━━━━━ The records

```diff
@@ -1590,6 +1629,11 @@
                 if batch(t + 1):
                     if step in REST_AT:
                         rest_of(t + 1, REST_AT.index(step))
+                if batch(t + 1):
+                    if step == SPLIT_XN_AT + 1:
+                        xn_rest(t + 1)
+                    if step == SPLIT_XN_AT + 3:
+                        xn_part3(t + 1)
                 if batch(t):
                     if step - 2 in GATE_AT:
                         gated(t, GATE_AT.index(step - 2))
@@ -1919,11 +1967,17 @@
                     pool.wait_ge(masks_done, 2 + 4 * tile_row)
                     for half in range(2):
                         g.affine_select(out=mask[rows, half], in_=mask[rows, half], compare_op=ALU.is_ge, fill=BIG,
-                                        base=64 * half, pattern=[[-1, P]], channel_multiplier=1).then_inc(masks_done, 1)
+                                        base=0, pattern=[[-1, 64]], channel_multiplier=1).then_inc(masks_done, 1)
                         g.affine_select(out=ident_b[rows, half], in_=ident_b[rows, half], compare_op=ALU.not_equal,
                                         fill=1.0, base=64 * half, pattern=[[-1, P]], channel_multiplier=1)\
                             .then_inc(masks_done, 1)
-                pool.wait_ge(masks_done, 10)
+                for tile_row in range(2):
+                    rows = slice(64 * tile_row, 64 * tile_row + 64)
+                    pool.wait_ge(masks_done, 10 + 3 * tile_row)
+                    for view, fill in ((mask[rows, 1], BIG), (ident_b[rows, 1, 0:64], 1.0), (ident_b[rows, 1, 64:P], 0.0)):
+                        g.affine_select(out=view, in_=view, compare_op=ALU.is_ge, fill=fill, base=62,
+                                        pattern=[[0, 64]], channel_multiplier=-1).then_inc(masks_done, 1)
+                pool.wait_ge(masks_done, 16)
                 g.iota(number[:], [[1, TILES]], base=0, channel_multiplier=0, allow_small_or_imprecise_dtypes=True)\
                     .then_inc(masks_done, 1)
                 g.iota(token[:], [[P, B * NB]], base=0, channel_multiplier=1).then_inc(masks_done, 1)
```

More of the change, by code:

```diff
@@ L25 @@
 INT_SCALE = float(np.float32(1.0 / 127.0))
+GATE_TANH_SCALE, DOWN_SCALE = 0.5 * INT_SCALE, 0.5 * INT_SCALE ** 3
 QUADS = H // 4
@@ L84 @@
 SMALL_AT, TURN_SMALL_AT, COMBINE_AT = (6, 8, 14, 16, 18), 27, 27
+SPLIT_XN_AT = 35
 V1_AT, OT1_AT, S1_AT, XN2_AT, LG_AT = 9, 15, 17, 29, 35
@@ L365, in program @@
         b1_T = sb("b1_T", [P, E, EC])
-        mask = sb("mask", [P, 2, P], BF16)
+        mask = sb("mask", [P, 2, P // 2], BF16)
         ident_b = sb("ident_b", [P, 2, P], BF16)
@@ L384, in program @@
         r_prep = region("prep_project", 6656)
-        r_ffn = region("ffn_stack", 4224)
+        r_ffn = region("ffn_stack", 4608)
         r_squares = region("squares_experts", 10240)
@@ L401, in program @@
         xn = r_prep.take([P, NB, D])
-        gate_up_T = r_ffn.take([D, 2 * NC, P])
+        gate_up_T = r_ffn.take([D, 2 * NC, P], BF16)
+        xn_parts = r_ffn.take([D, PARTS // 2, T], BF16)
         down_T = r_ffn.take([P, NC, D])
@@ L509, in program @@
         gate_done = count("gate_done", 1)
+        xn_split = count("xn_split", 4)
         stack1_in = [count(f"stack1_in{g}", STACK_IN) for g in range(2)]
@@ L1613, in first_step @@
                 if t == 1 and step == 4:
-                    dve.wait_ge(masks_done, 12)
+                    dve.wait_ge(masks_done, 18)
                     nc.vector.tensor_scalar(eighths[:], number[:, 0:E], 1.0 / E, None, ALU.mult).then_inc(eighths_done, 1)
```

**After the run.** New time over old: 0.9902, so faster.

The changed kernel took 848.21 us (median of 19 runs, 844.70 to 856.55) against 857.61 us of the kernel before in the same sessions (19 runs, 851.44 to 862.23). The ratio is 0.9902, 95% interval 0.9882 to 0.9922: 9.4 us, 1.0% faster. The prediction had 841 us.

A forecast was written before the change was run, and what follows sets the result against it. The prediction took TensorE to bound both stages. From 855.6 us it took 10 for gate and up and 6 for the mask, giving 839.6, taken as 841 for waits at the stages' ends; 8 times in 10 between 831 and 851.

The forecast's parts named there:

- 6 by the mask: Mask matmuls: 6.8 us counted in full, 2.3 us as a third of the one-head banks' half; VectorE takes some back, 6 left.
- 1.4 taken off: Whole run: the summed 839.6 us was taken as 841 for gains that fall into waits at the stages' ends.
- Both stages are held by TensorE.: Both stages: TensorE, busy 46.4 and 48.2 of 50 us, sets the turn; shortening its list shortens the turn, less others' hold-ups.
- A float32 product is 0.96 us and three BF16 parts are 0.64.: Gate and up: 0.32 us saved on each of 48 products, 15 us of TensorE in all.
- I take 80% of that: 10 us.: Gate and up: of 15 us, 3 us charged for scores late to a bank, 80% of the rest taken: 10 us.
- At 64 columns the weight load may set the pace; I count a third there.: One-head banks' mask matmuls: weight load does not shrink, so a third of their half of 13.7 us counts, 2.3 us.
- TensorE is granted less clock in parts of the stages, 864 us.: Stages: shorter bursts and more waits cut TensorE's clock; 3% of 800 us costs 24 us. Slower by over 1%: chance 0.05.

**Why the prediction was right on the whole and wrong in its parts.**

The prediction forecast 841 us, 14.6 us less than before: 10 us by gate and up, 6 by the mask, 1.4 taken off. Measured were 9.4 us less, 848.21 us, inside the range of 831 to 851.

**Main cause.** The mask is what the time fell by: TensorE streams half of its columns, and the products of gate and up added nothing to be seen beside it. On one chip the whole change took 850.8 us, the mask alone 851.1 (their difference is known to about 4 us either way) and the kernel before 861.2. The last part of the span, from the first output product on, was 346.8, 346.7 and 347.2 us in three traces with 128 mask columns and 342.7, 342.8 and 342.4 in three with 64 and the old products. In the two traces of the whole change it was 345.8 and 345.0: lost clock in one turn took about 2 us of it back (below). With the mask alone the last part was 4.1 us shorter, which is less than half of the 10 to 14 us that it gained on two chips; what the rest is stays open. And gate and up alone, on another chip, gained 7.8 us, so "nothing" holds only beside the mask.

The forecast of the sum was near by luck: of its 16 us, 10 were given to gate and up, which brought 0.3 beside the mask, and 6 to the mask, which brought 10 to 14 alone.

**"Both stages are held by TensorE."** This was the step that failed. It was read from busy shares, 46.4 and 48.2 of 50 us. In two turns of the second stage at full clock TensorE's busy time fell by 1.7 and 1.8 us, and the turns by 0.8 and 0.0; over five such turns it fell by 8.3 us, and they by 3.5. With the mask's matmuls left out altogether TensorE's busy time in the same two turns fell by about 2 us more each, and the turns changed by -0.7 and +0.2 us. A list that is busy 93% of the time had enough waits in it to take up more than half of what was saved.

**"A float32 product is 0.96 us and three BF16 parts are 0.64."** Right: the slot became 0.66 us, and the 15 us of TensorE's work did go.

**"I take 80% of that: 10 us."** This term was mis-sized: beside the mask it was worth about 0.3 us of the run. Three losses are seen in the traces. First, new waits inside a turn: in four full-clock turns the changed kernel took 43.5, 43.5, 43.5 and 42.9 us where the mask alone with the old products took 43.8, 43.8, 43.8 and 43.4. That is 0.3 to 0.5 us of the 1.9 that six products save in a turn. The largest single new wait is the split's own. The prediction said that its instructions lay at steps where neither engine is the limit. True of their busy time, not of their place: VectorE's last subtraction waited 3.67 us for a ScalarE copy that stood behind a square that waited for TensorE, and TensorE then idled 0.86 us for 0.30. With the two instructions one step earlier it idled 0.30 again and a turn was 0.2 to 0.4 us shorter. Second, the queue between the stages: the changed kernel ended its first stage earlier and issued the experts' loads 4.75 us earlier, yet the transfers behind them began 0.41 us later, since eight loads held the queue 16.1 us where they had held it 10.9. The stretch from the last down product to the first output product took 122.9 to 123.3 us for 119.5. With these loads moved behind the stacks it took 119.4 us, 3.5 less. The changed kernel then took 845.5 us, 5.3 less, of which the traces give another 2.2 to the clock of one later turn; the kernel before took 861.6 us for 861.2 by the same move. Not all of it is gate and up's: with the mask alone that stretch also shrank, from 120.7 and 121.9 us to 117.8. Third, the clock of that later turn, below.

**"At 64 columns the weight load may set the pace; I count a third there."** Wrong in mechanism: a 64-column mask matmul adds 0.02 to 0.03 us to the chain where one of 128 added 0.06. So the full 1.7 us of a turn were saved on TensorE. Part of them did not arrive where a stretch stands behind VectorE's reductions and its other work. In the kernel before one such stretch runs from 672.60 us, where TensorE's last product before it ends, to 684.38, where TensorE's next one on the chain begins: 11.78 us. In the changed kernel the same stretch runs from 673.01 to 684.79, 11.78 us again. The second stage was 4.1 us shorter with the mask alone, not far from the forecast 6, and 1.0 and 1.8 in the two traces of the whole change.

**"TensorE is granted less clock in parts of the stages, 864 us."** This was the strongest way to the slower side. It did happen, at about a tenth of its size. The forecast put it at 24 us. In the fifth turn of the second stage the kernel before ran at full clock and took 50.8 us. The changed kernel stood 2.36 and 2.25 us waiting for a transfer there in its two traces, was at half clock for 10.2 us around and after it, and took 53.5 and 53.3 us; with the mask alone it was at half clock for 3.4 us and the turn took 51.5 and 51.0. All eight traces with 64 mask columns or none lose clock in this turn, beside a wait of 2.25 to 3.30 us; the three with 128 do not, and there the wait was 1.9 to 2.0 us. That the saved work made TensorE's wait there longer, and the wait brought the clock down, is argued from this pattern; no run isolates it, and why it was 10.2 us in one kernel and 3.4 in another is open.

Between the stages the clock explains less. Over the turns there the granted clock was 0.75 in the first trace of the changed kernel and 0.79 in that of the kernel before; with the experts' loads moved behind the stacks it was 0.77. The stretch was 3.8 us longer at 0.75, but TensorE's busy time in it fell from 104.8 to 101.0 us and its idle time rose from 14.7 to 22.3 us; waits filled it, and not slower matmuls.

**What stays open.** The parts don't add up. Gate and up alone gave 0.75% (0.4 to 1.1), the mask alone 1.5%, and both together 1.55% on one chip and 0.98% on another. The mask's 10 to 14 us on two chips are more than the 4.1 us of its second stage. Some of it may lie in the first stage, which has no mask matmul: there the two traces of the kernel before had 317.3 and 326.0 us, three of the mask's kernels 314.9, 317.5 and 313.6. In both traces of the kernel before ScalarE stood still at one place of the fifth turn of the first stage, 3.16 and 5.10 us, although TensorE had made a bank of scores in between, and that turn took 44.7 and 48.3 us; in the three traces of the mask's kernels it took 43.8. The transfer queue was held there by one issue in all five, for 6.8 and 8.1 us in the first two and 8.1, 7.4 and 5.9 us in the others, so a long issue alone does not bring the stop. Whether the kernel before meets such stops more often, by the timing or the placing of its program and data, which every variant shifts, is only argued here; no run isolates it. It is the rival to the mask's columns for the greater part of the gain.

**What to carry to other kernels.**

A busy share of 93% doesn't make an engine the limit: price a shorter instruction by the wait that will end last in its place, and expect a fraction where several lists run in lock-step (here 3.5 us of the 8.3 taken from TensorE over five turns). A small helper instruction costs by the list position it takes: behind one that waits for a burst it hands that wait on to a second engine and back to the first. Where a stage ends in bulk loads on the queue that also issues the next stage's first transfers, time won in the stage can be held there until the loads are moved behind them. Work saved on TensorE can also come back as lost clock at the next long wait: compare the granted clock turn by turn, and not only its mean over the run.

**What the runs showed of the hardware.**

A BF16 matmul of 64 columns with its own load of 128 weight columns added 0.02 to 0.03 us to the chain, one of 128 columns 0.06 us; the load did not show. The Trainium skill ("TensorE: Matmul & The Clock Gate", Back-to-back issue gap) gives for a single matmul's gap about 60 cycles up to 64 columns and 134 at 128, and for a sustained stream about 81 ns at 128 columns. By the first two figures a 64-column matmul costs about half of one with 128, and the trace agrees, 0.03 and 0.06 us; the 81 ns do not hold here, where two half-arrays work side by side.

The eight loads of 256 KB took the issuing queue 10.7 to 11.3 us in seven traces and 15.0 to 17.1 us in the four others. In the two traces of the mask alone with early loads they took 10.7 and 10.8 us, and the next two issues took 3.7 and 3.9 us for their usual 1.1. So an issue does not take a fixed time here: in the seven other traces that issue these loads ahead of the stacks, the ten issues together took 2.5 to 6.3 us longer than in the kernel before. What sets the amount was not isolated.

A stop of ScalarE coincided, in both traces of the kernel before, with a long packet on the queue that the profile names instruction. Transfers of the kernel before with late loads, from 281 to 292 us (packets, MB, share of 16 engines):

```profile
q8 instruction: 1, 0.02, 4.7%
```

━━━━━━━━━━

* _Activity_
Reprint exactly the lines above that start at the one with "in its parts.**" and end at the one with "The prediction forecast", keeping both and adding none.

* _Answer to this exercise_
**Why the prediction was right on the whole and wrong in its parts.**

The prediction forecast 841 us, 14.6 us less than before: 10 us by gate and up, 6 by the mask, 1.4 taken off. Measured were 9.4 us less, 848.21 us, inside the range of 831 to 851.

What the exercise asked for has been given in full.